OpenACC "declare link" with routine called in target region

venetis · September 4, 2020, 3:01pm

Hello,

I have a larger program that I am trying to convert so that the
computationally intensive part will run on an NVidia GPU using OpenACC.
However, I am running into trouble when running the program, as I am not getting the expected results. The part of the program to run on the GPU contains calls to subroutines, where
variables declared in a separate module are used. This seems to be creating issues. I have reduced the problem to the attached files test_link.zip (1.1 KB)

Please ignore the OpenMP directives. I tried to do the same thing with gcc 10.2 using OpenMP, but had other issues (and have sent a corresponding message to their mailing list).

I use Community Edition 19.10 and compile with:
pgfortran -O4 -acc -ta=tesla,cc35 -Minfo=all,mp,accel -Mcuda=cuda10.0 test_link.f90 common_vars.f90 parameters.f90 -o test_link

When I run the program I get for all elements in array IS2 the value 0, whereas I was expecting 24.

If I take out (or comment out) the subroutine TEST(), the corresponding interface and its call the result is indeed correct for all arrays.

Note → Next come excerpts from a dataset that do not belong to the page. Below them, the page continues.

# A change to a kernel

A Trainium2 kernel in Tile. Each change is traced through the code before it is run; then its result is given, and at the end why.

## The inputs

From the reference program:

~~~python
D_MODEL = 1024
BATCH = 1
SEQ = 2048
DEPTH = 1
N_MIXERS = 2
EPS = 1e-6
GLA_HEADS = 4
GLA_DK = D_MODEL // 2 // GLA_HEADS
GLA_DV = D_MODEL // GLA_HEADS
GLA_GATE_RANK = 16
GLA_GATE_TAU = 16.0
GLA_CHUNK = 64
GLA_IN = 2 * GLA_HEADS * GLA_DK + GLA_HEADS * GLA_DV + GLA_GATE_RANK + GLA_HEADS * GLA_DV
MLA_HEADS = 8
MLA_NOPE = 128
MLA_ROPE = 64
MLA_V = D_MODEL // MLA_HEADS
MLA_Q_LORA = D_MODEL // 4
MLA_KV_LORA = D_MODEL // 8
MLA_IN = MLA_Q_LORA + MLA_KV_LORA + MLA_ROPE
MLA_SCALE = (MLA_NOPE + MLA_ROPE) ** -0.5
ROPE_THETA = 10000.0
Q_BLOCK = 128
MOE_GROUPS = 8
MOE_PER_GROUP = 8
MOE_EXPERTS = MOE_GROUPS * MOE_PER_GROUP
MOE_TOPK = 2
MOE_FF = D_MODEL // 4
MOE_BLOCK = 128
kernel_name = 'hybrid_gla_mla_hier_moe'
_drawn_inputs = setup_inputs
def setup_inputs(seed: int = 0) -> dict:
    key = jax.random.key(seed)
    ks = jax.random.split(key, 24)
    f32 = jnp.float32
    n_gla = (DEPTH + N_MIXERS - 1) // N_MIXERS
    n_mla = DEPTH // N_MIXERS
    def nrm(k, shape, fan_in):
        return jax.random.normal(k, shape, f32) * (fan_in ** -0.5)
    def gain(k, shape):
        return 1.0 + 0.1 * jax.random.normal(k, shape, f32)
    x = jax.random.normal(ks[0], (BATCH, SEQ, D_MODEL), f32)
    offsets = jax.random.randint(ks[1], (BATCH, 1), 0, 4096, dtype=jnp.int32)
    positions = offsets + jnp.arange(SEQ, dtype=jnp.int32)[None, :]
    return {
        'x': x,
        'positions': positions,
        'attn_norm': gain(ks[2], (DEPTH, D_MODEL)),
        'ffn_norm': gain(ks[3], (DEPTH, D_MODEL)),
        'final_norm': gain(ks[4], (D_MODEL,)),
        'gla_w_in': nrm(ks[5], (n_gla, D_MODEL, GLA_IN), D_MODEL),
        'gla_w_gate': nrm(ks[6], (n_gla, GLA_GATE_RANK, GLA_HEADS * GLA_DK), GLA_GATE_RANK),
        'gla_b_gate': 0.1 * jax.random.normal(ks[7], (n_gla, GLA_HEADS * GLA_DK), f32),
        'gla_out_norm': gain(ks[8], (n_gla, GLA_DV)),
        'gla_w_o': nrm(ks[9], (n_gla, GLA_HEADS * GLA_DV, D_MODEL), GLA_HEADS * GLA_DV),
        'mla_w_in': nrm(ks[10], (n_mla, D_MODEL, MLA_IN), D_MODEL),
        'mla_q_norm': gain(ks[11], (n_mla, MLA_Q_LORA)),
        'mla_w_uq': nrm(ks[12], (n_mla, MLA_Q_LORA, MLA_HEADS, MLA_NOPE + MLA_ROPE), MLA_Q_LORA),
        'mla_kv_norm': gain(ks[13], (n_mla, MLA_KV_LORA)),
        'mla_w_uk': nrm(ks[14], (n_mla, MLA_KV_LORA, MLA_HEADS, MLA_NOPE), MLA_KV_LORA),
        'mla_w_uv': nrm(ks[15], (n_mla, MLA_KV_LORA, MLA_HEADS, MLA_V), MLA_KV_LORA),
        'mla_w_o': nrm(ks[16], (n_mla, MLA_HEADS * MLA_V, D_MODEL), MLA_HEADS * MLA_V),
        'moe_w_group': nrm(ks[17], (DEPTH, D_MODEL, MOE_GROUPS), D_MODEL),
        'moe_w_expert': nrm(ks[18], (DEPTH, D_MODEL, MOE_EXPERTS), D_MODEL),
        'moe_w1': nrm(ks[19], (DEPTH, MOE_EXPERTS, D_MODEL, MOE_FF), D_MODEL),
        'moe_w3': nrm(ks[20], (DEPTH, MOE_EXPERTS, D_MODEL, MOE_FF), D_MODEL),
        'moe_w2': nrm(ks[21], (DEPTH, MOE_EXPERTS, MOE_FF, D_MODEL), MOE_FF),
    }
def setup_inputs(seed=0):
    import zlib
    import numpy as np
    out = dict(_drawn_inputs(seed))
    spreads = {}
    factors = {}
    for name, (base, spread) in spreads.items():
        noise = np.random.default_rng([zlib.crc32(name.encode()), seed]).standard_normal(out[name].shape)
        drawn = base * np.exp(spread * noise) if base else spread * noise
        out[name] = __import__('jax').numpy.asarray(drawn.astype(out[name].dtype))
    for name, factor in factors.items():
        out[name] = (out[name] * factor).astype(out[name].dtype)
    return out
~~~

Any hints on what could be going wrong?

Ioannis

venetis · September 9, 2020, 8:34am

Hello,

Just a note that I managed to solve the problem. Here is the solution, in case someone else faces the same issue:

Instead of the “!$ACC DECLARE TARGET LINK(NR)” directive in common_vars.f90 I used “!$ACC DECLARE TARGET TO(NR)”. In addition, before entering the region to be executed on the GPU, I added the directive “!$ACC UPDATE DEVICE(NR)” to update the value of NR on the device with the latest value from the host (in test_link.f90).

Ioannis

MatColgrove · September 10, 2020, 3:43pm

Make sense. Using a declare directive on a module variable will cause the device copy to be created when the device is initialized. You could have also solved this by using “declare copyin” instead of “declare link” so the variable gets initialized, but it would only work if the device is initialized after NR is assigned. Using the “update” directive is the better way to go since you can be sure the variable’s value on the device is set.